What is required
Print out every line of the listing below without alteration.

Records to process

↓

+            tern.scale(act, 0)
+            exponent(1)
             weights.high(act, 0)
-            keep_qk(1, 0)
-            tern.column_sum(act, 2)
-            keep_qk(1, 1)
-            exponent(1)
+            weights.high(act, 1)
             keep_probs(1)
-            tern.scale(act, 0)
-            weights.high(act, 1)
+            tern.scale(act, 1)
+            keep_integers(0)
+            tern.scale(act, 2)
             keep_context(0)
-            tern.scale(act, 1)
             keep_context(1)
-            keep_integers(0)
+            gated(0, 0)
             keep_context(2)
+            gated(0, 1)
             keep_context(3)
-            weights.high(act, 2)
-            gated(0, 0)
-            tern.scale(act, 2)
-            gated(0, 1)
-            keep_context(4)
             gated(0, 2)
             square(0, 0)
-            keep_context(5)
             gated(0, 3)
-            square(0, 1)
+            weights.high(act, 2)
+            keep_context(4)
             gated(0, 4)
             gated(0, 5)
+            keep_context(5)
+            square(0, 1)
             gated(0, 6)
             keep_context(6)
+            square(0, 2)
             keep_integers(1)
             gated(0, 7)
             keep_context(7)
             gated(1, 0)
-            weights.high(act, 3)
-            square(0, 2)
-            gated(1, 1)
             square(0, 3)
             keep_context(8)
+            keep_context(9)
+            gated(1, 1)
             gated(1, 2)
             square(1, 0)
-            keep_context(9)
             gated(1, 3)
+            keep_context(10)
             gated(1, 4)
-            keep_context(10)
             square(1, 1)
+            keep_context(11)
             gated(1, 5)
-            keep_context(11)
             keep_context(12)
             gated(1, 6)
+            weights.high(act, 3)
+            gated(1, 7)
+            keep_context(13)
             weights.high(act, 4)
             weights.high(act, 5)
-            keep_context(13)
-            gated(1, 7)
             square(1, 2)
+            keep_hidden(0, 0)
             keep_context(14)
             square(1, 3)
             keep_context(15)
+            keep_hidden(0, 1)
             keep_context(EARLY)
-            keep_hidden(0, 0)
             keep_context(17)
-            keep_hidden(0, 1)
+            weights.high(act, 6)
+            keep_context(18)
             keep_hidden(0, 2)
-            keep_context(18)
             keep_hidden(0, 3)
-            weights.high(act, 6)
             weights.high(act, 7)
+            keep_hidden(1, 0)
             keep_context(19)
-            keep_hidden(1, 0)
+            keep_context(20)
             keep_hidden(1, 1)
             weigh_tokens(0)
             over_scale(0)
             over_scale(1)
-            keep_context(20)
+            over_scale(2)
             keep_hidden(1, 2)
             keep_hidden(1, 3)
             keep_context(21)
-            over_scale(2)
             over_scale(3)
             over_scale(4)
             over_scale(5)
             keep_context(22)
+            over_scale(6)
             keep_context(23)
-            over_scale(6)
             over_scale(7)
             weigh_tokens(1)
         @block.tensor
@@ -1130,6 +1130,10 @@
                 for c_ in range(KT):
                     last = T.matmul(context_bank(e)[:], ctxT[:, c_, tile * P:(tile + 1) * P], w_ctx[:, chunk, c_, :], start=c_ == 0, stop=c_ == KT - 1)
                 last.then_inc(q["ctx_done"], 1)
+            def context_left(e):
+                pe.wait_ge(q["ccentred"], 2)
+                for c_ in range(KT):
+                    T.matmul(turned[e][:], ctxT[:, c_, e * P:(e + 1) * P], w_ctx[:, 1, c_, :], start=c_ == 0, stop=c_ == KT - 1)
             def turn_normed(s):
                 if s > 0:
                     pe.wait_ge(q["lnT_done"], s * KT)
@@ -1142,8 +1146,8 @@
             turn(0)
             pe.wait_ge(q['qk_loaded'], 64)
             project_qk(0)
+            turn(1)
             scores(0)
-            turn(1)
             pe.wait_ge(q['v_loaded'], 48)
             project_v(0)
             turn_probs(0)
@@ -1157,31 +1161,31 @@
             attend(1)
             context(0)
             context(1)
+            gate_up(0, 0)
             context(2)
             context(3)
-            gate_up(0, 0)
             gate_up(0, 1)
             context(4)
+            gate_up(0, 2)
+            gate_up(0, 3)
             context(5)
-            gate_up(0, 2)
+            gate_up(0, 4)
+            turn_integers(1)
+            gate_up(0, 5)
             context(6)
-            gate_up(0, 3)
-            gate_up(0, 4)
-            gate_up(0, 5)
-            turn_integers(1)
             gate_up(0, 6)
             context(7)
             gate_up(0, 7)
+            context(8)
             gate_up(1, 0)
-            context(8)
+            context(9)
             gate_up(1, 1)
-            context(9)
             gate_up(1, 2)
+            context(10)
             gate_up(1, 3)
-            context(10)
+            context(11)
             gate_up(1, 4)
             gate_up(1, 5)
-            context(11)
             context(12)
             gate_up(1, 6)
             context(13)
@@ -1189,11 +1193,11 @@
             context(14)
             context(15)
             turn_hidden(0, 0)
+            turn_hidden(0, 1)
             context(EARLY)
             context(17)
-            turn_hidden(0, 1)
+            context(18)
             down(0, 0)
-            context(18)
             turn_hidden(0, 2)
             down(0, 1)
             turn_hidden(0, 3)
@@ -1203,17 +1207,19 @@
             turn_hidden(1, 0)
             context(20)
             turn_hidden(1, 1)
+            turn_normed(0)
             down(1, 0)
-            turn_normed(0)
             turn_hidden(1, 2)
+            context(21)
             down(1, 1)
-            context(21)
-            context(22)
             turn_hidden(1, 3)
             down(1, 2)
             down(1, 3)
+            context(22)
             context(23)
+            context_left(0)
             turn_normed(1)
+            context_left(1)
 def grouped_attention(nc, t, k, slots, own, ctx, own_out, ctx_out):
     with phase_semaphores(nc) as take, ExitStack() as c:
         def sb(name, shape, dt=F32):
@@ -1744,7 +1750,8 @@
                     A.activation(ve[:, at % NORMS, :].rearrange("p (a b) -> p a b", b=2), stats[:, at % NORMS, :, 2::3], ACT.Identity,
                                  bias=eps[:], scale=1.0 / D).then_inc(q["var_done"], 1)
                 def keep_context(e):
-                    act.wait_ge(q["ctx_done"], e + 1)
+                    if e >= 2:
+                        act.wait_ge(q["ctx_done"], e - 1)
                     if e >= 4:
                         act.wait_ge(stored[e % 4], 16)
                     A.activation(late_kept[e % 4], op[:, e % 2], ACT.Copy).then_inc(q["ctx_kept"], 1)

↑

Exercise result
+            tern.scale(act, 0)
+            exponent(1)
             weights.high(act, 0)
-            keep_qk(1, 0)
-            tern.column_sum(act, 2)
-            keep_qk(1, 1)
-            exponent(1)
+            weights.high(act, 1)
             keep_probs(1)
-            tern.scale(act, 0)
-            weights.high(act, 1)
+            tern.scale(act, 1)
+            keep_integers(0)
+            tern.scale(act, 2)
             keep_context(0)
-            tern.scale(act, 1)
             keep_context(1)
-            keep_integers(0)
+            gated(0, 0)
             keep_context(2)
+            gated(0, 1)
             keep_context(3)
-            weights.high(act, 2)
-            gated(0, 0)
-            tern.scale(act, 2)
-            gated(0, 1)
-            keep_context(4)
             gated(0, 2)
             square(0, 0)
-            keep_context(5)
             gated(0, 3)
-            square(0, 1)
+            weights.high(act, 2)
+            keep_context(4)
             gated(0, 4)
             gated(0, 5)
+            keep_context(5)
+            square(0, 1)
             gated(0, 6)
             keep_context(6)
+            square(0, 2)
             keep_integers(1)
             gated(0, 7)
             keep_context(7)
             gated(1, 0)
-            weights.high(act, 3)
-            square(0, 2)
-            gated(1, 1)
             square(0, 3)
             keep_context(8)
+            keep_context(9)
+            gated(1, 1)
             gated(1, 2)
             square(1, 0)
-            keep_context(9)
             gated(1, 3)
+            keep_context(10)
             gated(1, 4)
-            keep_context(10)
             square(1, 1)
+            keep_context(11)
             gated(1, 5)
-            keep_context(11)
             keep_context(12)
             gated(1, 6)
+            weights.high(act, 3)
+            gated(1, 7)
+            keep_context(13)
             weights.high(act, 4)
             weights.high(act, 5)
-            keep_context(13)
-            gated(1, 7)
             square(1, 2)
+            keep_hidden(0, 0)
             keep_context(14)
             square(1, 3)
             keep_context(15)
+            keep_hidden(0, 1)
             keep_context(EARLY)
-            keep_hidden(0, 0)
             keep_context(17)
-            keep_hidden(0, 1)
+            weights.high(act, 6)
+            keep_context(18)
             keep_hidden(0, 2)
-            keep_context(18)
             keep_hidden(0, 3)
-            weights.high(act, 6)
             weights.high(act, 7)
+            keep_hidden(1, 0)
             keep_context(19)
-            keep_hidden(1, 0)
+            keep_context(20)
             keep_hidden(1, 1)
             weigh_tokens(0)
             over_scale(0)
             over_scale(1)
-            keep_context(20)
+            over_scale(2)
             keep_hidden(1, 2)
             keep_hidden(1, 3)
             keep_context(21)
-            over_scale(2)
             over_scale(3)
             over_scale(4)
             over_scale(5)
             keep_context(22)
+            over_scale(6)
             keep_context(23)
-            over_scale(6)
             over_scale(7)
             weigh_tokens(1)
         @block.tensor
@@ -1130,6 +1130,10 @@
                 for c_ in range(KT):
                     last = T.matmul(context_bank(e)[:], ctxT[:, c_, tile * P:(tile + 1) * P], w_ctx[:, chunk, c_, :], start=c_ == 0, stop=c_ == KT - 1)
                 last.then_inc(q["ctx_done"], 1)
+            def context_left(e):
+                pe.wait_ge(q["ccentred"], 2)
+                for c_ in range(KT):
+                    T.matmul(turned[e][:], ctxT[:, c_, e * P:(e + 1) * P], w_ctx[:, 1, c_, :], start=c_ == 0, stop=c_ == KT - 1)
             def turn_normed(s):
                 if s > 0:
                     pe.wait_ge(q["lnT_done"], s * KT)
@@ -1142,8 +1146,8 @@
             turn(0)
             pe.wait_ge(q['qk_loaded'], 64)
             project_qk(0)
+            turn(1)
             scores(0)
-            turn(1)
             pe.wait_ge(q['v_loaded'], 48)
             project_v(0)
             turn_probs(0)
@@ -1157,31 +1161,31 @@
             attend(1)
             context(0)
             context(1)
+            gate_up(0, 0)
             context(2)
             context(3)
-            gate_up(0, 0)
             gate_up(0, 1)
             context(4)
+            gate_up(0, 2)
+            gate_up(0, 3)
             context(5)
-            gate_up(0, 2)
+            gate_up(0, 4)
+            turn_integers(1)
+            gate_up(0, 5)
             context(6)
-            gate_up(0, 3)
-            gate_up(0, 4)
-            gate_up(0, 5)
-            turn_integers(1)
             gate_up(0, 6)
             context(7)
             gate_up(0, 7)
+            context(8)
             gate_up(1, 0)
-            context(8)
+            context(9)
             gate_up(1, 1)
-            context(9)
             gate_up(1, 2)
+            context(10)
             gate_up(1, 3)
-            context(10)
+            context(11)
             gate_up(1, 4)
             gate_up(1, 5)
-            context(11)
             context(12)
             gate_up(1, 6)
             context(13)
@@ -1189,11 +1193,11 @@
             context(14)
             context(15)
             turn_hidden(0, 0)
+            turn_hidden(0, 1)
             context(EARLY)
             context(17)
-            turn_hidden(0, 1)
+            context(18)
             down(0, 0)
-            context(18)
             turn_hidden(0, 2)
             down(0, 1)
             turn_hidden(0, 3)
@@ -1203,17 +1207,19 @@
             turn_hidden(1, 0)
             context(20)
             turn_hidden(1, 1)
+            turn_normed(0)
             down(1, 0)
-            turn_normed(0)
             turn_hidden(1, 2)
+            context(21)
             down(1, 1)
-            context(21)
-            context(22)
             turn_hidden(1, 3)
             down(1, 2)
             down(1, 3)
+            context(22)
             context(23)
+            context_left(0)
             turn_normed(1)
+            context_left(1)
 def grouped_attention(nc, t, k, slots, own, ctx, own_out, ctx_out):
     with phase_semaphores(nc) as take, ExitStack() as c:
         def sb(name, shape, dt=F32):
@@ -1744,7 +1750,8 @@
                     A.activation(ve[:, at % NORMS, :].rearrange("p (a b) -> p a b", b=2), stats[:, at % NORMS, :, 2::3], ACT.Identity,
                                  bias=eps[:], scale=1.0 / D).then_inc(q["var_done"], 1)
                 def keep_context(e):
-                    act.wait_ge(q["ctx_done"], e + 1)
+                    if e >= 2:
+                        act.wait_ge(q["ctx_done"], e - 1)
                     if e >= 4:
                         act.wait_ge(stored[e % 4], 16)
                     A.activation(late_kept[e % 4], op[:, e % 2], ACT.Copy).then_inc(q["ctx_kept"], 1)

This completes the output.